In A Flash
Judge rules against LSU student journalist seeking Greek Life investigation records
Alena Allen is the incoming dean for the LSU Paul M. Hebert Law Center. (Photo courtesy of LSU)
A Louisiana district judge has ruled against the editor of LSU’s student-run newspaper in its attempt to unearth investigative records about a former Greek Life administrator accused of catfishing students.
The university investigated the administrator, Donald Abels, on allegations that he created multiple Snapchat accounts with false personas to entrap fraternity recruits in violations of university policy and state law on underage drinking.
Josh Archote, editor of The Reveille, requested the records in September and was swiftly denied by the university. The Tulane First Amendment Law Clinic, which also provides legal guidance to the Illuminator, filed suit on Archote’s behalf in January.
Judge Kelly Balfour of the 19th Judicial District Court ruled that because Archote was seeking records similar to those sought in a 2021 court case, McMakin v. LSU, in which the court denied the plaintiff access to those records, there was sufficient precedent to deny Archote’s request.
While Archote contends his request was broader, Christen Triche, an attorney representing LSU President William Tate, the university’s records custodian, argued the university believes the records sought are identical.

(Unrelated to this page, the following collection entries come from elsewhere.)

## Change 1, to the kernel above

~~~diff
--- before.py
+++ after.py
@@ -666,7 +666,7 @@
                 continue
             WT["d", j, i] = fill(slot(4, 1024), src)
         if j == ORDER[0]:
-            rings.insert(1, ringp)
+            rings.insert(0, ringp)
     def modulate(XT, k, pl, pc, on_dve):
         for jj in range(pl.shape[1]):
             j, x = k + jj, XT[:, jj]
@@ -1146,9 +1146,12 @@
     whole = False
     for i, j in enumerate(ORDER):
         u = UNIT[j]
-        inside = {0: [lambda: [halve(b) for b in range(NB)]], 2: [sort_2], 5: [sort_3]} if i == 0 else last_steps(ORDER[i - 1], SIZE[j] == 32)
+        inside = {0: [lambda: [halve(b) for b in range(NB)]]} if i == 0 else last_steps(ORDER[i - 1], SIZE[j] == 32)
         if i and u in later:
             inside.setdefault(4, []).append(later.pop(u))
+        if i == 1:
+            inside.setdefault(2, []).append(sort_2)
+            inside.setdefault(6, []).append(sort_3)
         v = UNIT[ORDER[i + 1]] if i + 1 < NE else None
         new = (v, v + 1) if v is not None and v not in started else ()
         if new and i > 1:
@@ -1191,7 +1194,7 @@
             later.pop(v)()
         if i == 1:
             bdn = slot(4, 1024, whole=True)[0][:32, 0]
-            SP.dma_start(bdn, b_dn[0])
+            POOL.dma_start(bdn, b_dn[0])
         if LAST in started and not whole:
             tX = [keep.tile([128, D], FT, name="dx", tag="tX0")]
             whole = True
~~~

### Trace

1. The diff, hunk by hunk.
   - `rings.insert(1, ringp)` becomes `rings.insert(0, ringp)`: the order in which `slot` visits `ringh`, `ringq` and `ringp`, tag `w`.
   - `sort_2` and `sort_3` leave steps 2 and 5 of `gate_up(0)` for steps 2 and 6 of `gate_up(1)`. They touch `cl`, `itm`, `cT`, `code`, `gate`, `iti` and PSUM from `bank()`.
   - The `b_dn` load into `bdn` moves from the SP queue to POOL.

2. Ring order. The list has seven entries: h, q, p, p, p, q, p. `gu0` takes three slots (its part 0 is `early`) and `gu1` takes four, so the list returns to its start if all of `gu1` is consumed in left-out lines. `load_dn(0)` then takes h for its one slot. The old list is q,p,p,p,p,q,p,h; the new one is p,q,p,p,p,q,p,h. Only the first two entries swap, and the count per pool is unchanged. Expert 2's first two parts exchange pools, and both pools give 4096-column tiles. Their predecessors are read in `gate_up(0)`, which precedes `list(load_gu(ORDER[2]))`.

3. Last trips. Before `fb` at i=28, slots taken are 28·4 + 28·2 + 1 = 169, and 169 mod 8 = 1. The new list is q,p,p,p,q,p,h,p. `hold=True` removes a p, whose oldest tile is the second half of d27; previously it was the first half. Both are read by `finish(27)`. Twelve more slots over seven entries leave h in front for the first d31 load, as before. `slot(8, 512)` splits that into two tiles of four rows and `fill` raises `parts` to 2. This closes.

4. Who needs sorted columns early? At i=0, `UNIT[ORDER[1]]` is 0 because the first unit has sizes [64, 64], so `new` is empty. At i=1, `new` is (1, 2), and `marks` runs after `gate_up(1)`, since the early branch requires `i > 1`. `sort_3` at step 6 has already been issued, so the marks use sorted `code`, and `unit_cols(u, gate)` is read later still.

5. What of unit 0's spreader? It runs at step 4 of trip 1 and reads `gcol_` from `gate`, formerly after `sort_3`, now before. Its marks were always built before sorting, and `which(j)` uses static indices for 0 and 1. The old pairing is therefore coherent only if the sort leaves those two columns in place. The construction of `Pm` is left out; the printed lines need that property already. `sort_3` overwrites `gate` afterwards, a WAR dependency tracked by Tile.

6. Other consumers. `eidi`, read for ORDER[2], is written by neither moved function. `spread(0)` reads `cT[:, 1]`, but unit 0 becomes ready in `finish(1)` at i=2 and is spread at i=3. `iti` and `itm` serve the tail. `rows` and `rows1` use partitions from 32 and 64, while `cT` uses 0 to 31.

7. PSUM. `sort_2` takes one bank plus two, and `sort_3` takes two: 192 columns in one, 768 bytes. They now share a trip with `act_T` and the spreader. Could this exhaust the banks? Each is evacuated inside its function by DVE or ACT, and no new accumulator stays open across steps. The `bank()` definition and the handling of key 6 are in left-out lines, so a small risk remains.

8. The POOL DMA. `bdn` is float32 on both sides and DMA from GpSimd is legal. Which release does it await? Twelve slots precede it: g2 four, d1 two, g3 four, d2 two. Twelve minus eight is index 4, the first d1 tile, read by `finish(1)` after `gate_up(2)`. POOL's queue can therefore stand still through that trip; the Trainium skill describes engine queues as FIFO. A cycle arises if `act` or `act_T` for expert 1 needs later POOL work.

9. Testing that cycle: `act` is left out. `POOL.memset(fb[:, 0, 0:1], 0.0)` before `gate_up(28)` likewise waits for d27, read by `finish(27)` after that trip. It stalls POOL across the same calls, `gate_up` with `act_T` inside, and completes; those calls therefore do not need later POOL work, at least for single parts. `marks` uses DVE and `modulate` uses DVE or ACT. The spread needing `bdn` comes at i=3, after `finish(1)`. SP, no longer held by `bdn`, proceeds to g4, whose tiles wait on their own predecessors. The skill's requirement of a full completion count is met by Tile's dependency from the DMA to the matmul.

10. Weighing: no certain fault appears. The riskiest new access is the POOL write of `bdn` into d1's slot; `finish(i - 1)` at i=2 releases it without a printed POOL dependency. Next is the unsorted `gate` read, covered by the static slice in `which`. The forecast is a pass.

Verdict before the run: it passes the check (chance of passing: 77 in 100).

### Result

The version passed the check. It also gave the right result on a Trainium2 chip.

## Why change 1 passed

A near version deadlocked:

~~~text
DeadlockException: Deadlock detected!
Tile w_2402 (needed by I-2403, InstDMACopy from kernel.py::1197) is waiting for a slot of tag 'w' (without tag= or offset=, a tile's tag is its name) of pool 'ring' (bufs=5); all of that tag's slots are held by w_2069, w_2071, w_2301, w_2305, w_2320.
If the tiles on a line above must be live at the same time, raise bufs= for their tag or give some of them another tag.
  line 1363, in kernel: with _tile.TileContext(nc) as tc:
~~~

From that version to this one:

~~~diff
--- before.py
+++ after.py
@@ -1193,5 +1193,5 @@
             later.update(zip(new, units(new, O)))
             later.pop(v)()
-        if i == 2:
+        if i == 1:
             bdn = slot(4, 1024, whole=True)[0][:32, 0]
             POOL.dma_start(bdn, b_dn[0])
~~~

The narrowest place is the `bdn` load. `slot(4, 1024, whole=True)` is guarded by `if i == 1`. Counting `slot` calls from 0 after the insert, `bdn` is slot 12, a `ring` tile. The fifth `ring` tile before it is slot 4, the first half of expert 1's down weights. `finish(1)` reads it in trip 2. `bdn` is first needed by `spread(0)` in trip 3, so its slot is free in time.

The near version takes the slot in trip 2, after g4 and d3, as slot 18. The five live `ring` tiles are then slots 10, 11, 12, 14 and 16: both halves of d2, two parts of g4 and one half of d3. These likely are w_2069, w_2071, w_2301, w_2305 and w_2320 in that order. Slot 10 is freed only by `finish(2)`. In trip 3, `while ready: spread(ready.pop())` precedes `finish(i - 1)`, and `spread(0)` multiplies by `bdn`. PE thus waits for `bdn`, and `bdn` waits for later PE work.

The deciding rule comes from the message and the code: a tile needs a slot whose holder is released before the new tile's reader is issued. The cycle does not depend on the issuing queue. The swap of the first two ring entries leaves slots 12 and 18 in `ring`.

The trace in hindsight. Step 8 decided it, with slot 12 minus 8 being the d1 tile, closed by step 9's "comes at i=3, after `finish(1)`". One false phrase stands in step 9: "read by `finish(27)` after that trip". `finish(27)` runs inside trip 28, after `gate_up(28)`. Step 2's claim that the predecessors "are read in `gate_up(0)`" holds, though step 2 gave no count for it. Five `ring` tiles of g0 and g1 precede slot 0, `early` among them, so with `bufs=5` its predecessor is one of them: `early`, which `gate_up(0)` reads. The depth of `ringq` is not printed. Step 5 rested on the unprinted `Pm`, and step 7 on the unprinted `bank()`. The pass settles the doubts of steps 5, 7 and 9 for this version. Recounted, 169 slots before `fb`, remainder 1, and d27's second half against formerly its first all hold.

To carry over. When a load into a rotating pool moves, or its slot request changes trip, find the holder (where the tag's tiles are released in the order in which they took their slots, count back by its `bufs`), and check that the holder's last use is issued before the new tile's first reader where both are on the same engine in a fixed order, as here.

Virginia Hamrick, an attorney with the Tulane First Amendment Center representing Archote, argued that subsequent denials of record requests that have already been subject of litigation erodes the public’s right to access public information.
“If someone brought a lawsuit for a public records request, and it was argued, it was litigated, and then someone else wanted those records, even if they hadn’t made a public records request, they would forfeit the rights under the public records law to seek those records,” Hamrick told the judge. “That’s a harsh remedy for the public and depriving them of their constitutional right to access.”
In a statement to the Illuminator, Archote expressed disappointment in the decision.
“If the ruling stands, it will offer greater opportunities for state institutions to shield themselves from public access to their records, which means less transparency and accountability,” Archote said.
Katie Schwartzmann, director of the Tulane First Amendment Law Clinic, said that her team is weighing an appeal of the decision.